Hacker News new | ask | show | jobs
by kogepathic 3427 days ago
> it also has practical benefits if you are looking to build on the design to say, integrate an fpga.

Okay, what prevents me from designing my own PCB to replace the one in my phone? I can measure the physical dimensions, look up the datasheet for the LCD screen and camera connector and get a new board made.

Since this isn't very practical, no one does it.

It's going to cost far more than any reasonable person would spend to manufacture a modified PCB with an FPGA for this laptop.

If you're going to tell me "well the design is open so you can kickstart it as an alternative" then I'd invite you to ask the OpenMoko guys about how many units they sold. [0]

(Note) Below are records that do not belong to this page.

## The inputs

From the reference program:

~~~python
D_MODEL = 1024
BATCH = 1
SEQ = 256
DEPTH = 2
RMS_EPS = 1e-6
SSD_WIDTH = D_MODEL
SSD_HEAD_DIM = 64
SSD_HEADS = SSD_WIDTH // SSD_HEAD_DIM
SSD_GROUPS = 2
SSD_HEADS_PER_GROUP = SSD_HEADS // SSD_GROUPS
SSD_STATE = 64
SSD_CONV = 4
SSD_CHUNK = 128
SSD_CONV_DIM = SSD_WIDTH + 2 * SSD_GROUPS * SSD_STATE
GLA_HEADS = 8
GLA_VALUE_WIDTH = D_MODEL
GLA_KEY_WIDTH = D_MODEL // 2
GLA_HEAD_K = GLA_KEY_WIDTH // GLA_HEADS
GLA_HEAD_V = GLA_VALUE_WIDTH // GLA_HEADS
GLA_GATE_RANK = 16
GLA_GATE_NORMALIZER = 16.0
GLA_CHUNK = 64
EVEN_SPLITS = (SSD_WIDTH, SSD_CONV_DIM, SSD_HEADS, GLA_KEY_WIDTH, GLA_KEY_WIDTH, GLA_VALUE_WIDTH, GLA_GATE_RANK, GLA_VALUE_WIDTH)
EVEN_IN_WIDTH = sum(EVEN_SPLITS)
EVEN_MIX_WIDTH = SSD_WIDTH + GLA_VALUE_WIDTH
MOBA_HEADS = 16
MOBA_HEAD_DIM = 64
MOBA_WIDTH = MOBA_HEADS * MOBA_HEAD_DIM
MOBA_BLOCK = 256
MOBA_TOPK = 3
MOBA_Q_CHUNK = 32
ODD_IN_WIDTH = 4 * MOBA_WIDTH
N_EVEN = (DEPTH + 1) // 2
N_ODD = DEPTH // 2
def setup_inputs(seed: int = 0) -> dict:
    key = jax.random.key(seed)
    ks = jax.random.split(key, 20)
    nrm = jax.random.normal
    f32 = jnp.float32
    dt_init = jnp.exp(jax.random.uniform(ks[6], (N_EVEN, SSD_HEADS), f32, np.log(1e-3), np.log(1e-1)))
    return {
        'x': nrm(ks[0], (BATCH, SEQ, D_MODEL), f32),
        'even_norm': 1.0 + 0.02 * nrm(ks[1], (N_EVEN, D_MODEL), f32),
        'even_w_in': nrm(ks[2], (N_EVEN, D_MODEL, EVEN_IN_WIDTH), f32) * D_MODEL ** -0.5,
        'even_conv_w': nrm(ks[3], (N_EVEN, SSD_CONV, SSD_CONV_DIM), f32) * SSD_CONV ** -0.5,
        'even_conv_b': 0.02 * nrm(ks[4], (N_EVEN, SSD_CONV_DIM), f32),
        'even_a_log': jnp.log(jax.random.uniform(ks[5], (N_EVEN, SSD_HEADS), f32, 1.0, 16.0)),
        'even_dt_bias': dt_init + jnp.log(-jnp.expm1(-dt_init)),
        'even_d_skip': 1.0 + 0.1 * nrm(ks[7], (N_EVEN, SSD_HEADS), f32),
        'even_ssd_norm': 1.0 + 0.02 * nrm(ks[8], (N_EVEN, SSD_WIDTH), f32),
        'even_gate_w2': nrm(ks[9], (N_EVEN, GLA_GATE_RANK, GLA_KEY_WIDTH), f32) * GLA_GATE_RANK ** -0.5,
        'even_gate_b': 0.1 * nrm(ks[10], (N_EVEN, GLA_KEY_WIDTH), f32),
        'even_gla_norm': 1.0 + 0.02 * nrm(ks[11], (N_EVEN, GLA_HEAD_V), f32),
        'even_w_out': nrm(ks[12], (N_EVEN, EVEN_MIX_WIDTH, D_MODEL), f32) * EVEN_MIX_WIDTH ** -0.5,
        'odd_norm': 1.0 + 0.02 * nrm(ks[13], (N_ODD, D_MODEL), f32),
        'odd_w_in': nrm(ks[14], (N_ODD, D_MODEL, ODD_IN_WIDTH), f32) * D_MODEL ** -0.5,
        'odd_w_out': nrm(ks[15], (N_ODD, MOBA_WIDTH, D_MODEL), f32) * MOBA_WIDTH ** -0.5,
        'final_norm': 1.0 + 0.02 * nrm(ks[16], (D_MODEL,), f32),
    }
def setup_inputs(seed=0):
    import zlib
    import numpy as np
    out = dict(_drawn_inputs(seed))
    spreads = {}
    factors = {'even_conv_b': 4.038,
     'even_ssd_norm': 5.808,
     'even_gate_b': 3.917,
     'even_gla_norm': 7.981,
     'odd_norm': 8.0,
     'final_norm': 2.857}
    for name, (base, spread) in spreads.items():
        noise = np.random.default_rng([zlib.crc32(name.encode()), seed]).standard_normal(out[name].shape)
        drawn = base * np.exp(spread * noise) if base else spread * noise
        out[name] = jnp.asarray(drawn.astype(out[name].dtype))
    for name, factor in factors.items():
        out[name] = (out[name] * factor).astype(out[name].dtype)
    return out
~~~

For anyone who wants a "modular" laptop, just buy one of the above HDMI/USB "lapdocks" and Velcro the Raspberry Pi to the back of the LCD. In the long run it will be just as robust and "modular" as this Olimex product.

I previously worked on getting Debian+E17 running on the OpenMoko, so I'm not just talking out my ass on this.

[0] https://shop.goldelico.com/wiki.php?page=GTA04

1 comments

I think, these are just argument why this isn't a good fit for you.

However it's not really a good argument that this is a bad thing in every use case. Calling this a "bad" laptop when the only other laptop that's open to this degree that I'm aware of is bunnie's novena seems a bit silly.

Building on an established design is going to be far easier than bringing up a new PCB. I'd estimate you could get prototypes of this board (6 layer) made for <<1000USD.

If I needed embedded compute, for an instrument I was designing for low volume manufacture I'd consider these boards. If nothing else, I could probably get them fabbed myself if necessary/desirable.

I can see many use cases like this. As well as the fact that some users just philosophically prefer computers whose design is as open as possible.